Раздается звонкий поцелуй взасос и прямо в губы. Я уверена, находись здесь лошадь, она бы сейчас тронулась, приняв это чмоканье за понукание.
– Ну, я слушаю.
– Горный Студень… – читает муж.
– Какой же это такой особенный студень, что я никогда о таком не слыхала? – спрашивает жена.
– Это местечко такое в Болгарии.
– Местечко? А я думала, ты про студень. Зачем же оно так зовется?
– А затем, что около него есть, действительно, богатые залежи горного студеня. В горах в Балканах…
– И есть его можно?
– Еще бы. Все болгары им питаются. Прелестное кушанье. Болгария ведь – это самая благодатная страна. Там и горное масло, и горный студень. Эта страна роз и фабрикации розового масла. Розовое масло там нипочем.
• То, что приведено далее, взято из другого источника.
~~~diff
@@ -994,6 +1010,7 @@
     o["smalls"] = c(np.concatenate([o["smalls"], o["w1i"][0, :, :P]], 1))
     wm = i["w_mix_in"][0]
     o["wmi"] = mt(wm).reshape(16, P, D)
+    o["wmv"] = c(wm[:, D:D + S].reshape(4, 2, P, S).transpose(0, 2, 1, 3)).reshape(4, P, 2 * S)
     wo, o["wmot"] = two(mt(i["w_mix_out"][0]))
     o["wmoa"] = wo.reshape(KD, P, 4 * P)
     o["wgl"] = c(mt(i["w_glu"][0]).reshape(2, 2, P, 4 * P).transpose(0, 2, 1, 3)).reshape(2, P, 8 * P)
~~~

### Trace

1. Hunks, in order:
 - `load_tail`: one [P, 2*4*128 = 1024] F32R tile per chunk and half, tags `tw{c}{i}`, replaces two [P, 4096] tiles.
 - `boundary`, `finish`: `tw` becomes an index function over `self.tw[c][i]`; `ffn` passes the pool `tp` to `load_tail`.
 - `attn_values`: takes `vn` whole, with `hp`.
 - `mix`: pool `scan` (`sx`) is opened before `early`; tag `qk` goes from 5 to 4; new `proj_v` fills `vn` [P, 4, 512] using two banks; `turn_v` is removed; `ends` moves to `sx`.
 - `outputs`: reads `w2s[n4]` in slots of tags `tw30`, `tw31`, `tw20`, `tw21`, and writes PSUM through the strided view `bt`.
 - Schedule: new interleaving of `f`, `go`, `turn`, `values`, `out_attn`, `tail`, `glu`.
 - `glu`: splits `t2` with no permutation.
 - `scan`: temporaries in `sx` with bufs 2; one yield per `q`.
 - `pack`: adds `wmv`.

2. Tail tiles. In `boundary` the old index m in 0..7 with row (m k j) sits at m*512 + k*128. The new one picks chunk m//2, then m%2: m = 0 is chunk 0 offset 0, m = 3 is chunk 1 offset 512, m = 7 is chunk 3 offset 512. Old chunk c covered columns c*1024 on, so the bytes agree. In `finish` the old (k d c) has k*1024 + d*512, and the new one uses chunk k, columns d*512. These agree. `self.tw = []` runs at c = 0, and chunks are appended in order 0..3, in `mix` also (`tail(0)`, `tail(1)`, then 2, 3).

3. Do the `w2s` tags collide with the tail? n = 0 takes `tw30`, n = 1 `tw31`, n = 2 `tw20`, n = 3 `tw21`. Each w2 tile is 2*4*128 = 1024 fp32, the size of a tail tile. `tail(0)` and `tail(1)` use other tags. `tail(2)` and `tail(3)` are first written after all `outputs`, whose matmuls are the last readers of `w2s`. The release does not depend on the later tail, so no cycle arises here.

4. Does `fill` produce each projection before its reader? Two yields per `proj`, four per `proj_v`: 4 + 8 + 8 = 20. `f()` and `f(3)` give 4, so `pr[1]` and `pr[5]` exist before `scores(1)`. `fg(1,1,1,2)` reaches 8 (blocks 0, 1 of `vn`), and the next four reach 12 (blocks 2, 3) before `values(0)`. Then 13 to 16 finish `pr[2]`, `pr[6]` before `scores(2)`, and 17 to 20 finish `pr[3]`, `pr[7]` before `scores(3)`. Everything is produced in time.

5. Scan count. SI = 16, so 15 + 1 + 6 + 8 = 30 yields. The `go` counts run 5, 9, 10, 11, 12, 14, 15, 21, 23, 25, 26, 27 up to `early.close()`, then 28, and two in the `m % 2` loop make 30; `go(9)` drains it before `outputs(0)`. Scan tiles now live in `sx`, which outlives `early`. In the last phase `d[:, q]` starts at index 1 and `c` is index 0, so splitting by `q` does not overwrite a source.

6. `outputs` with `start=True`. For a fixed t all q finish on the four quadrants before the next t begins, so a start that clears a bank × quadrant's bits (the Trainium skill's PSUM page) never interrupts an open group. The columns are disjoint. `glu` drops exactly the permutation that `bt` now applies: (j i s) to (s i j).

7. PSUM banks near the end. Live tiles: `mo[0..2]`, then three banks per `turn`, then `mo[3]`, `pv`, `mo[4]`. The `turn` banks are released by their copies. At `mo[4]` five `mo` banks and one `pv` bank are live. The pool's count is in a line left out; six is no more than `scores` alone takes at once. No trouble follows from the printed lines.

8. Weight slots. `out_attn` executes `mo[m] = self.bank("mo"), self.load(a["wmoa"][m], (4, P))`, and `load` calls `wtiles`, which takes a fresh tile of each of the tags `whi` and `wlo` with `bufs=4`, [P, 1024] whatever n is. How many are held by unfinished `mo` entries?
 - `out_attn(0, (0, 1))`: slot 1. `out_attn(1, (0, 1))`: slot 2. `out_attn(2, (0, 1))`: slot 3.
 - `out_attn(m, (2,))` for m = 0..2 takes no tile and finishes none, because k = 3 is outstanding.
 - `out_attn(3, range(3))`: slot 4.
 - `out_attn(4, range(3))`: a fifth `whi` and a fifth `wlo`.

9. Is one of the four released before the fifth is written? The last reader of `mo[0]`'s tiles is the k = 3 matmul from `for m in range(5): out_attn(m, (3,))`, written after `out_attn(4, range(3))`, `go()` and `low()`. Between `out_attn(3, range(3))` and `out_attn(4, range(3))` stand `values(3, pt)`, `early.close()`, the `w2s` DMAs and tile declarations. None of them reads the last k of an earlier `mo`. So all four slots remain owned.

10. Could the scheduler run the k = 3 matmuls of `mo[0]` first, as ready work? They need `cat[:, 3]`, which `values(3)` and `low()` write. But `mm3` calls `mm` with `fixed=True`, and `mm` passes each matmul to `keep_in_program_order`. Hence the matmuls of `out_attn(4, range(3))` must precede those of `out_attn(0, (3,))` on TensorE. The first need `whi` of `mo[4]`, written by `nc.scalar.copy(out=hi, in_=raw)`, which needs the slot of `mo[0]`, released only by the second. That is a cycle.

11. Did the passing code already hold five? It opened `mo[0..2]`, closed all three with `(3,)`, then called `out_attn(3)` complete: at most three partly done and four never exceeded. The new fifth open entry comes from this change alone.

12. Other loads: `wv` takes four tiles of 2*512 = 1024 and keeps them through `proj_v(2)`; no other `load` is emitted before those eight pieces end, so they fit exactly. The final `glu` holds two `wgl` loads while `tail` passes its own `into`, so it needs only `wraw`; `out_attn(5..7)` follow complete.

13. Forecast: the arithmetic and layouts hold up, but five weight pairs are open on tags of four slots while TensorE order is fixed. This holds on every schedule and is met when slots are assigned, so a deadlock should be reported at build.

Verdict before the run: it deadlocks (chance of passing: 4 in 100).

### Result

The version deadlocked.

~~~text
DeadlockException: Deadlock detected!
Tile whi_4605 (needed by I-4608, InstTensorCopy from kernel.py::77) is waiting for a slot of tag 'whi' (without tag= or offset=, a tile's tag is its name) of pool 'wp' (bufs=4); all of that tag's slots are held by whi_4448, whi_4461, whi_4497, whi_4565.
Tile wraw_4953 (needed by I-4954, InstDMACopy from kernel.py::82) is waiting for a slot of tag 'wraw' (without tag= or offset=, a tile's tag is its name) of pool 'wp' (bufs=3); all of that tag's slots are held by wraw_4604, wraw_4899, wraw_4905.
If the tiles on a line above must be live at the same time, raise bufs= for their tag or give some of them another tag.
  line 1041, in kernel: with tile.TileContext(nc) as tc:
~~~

У нас оно продается на вес золота, и им архиереи только руки свои мажут, а там каждый болгарский мужик с ног до головы им обмазывается и весь благоухает. Ну, я начинаю.
Муж читает корреспонденцию из Горного Студеня. Жена зевает.
– Нет, я лучше действительно немножко пройдусь, – говорит она. – Как ни жалко мне тебя оставить, но я пройдусь. Я пойду на горку и выпью лимонаду. Пить хочется.
– Что ты! Что ты! На горку одну я тебя ни за что не пущу! Там всегда этот отставной офицер за пивом сидит. Ты думаешь, Машурочка, я не видел, как ты ему глазки делала? Иди и гуляй около парома, тогда я буду спокоен.
– Ну хорошо, я пойду к парому. А ты не будешь любезничать с няньками? Смотри, я следить стану.
– Честное слово, не буду, – отвечает муж. – Ах да! – спохватывается он. – Я и забыл тебе сказать: у нас сегодня в конторе экстренное вечернее заседание директоров, и я к десяти часам поеду в город, и уж оттуда не вернусь, а буду ночевать у Федора Семеныча. Как ни горько мне это, но долг службы…
– Ванюрочка! Что же я-то? Я всю ночь проплачу. Приезжай хоть попозднее.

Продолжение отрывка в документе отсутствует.